La violenza verbale esiste ed è di certo un'orrenda piaga dei nostri tempi. Ma scandalizzarsi davanti a una singola parola, pronunciata in un contesto del tutto privo di rabbia o aggressività, è atteggiamento da madre superiora di una scuola elementare privata. E, tra l'altro, non coglie nemmeno una sillaba del vero problema. Questa polemica Zanicchi vs Lucarelli e ritorno, in sé, appartiene al retaggio più orrendamente cattolico che ci portiamo dietro da secoli, lo stesso che genera stupidaggini tipo propinare la castità fino al matrimonio come unica via per evitare gravidanze indesiderate o malattie veneree. Quindi, è sufficiente non dire parolacce, per ottenere un mondo più pulito, rispettoso, senza odio e intriso di pace e amore. Per cortesia. Le brutte intenzioni e soprattutto la maleducazione, alle volte, sono il sale della vita.

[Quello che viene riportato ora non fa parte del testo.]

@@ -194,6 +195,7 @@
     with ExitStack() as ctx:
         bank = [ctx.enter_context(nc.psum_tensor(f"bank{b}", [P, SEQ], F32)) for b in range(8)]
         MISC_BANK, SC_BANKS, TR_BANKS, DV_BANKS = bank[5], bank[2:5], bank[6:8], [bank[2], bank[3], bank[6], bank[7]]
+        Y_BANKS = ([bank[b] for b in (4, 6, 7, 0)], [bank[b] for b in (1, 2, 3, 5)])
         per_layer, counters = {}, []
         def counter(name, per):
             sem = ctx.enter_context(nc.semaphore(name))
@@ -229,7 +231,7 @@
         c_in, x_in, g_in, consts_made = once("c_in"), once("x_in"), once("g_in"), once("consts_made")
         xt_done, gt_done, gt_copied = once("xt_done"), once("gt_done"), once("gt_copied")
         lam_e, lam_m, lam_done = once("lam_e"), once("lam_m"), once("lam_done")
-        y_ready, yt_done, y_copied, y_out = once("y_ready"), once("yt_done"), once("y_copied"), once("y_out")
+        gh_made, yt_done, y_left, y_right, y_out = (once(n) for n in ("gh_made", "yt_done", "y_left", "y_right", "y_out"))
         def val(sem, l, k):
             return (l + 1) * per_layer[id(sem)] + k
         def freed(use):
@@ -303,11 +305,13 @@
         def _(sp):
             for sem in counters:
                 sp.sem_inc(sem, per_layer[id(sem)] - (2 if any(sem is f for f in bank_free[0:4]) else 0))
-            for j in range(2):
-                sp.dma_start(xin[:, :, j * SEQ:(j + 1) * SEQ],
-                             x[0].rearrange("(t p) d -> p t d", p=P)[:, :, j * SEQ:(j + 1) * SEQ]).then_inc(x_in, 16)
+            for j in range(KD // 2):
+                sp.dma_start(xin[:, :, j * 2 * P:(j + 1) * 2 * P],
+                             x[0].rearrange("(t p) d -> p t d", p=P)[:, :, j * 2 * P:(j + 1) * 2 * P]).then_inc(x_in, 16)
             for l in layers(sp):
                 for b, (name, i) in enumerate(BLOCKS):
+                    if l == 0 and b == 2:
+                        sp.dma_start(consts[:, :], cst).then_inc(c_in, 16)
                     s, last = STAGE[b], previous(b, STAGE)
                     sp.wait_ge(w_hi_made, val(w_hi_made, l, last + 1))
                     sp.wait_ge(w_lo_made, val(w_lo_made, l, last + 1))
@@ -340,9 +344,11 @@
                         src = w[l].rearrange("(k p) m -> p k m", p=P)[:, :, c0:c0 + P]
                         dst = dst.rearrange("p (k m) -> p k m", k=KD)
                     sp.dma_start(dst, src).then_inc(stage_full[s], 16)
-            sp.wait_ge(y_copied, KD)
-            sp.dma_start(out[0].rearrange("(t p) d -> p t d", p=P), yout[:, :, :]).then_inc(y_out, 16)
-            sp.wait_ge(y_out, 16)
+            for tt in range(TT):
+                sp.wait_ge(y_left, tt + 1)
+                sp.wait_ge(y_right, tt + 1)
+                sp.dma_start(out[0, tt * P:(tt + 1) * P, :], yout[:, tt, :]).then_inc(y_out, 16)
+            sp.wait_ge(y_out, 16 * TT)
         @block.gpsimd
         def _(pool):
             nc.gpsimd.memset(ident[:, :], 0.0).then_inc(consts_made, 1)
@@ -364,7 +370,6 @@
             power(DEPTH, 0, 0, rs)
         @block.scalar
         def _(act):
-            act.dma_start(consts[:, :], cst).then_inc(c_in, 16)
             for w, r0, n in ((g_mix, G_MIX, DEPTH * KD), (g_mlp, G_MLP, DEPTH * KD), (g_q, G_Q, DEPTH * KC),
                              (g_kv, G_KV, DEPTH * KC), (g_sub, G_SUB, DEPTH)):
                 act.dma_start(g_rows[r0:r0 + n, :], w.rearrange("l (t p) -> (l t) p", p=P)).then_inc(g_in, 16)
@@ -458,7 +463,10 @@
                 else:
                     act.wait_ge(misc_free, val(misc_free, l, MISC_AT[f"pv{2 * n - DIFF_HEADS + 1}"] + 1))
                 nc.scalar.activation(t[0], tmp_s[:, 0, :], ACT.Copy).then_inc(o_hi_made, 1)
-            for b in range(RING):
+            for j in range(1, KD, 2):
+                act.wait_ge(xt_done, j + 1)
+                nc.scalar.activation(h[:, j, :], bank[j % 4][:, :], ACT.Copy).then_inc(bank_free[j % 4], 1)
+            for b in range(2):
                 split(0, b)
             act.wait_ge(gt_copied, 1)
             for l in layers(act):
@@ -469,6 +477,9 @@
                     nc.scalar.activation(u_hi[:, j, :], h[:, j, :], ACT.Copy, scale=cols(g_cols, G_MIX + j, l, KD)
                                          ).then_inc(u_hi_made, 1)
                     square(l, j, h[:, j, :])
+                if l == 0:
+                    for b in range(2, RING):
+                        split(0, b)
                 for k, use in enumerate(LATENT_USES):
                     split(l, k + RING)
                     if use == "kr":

Se "troia" può essere termine odioso e tra i peggiori, non lo è automaticamente e sempre. Per via dei contesti. In alcuni, certamente non adatti alla tv, diventa pure divertente, ludico in senso eccitante. Questo lo sappiamo tutti, però non si dice. Perché non si dice? Perché viviamo in una società che si crede tanto progressista ma resta bigotta fino al sempre miope midollo. Bigotta al punto da pretendere dalla televisione, stiamo ben vedendo al Grande Fratello Vip i disastri che prendono fuoco quando la morale, sempre ammesso che debba esistere, viene affidata a direttori di rotocalchi rosa e influencer, di rappresentare un mondo che non esiste ma che sarebbe idealmente più bello perché bisogna sempre tener conto della pubblica decenza.
Chissenefotte della pubblica decenza. Cos'è, poi, la pubblica decenza? Se qualcuno dovesse sentirsi offeso dalle parole di un altro, l'altro in questione fa pur bene a scusarsi, magari spiegando l'intenzione. È così che si costruisce un confronto sano e forse addirittura fruttuoso, tra persone, al di fuori di Twitter. Ma ciò non toglie a ognuno di noi la libertà di colorare il proprio linguaggio come meglio crede o gli viene, nella vita di tutti i giorni, come durante uno show televisivo. Altrimenti, nononstante le tante ostentate belle intenzioni, non è il confronto di cui sopra che si cerca, ma il rogo.
E al rogo, secoli fa come purtroppo anche oggi benché in altri modi, ci finivano le streghe. Ossia le "troie", nel senso peggiore possibile. È questo che si deve combattere, il significato, la mentalità, non la mera giustapposizione di lettere. Oh discoli, avete mica un accendino?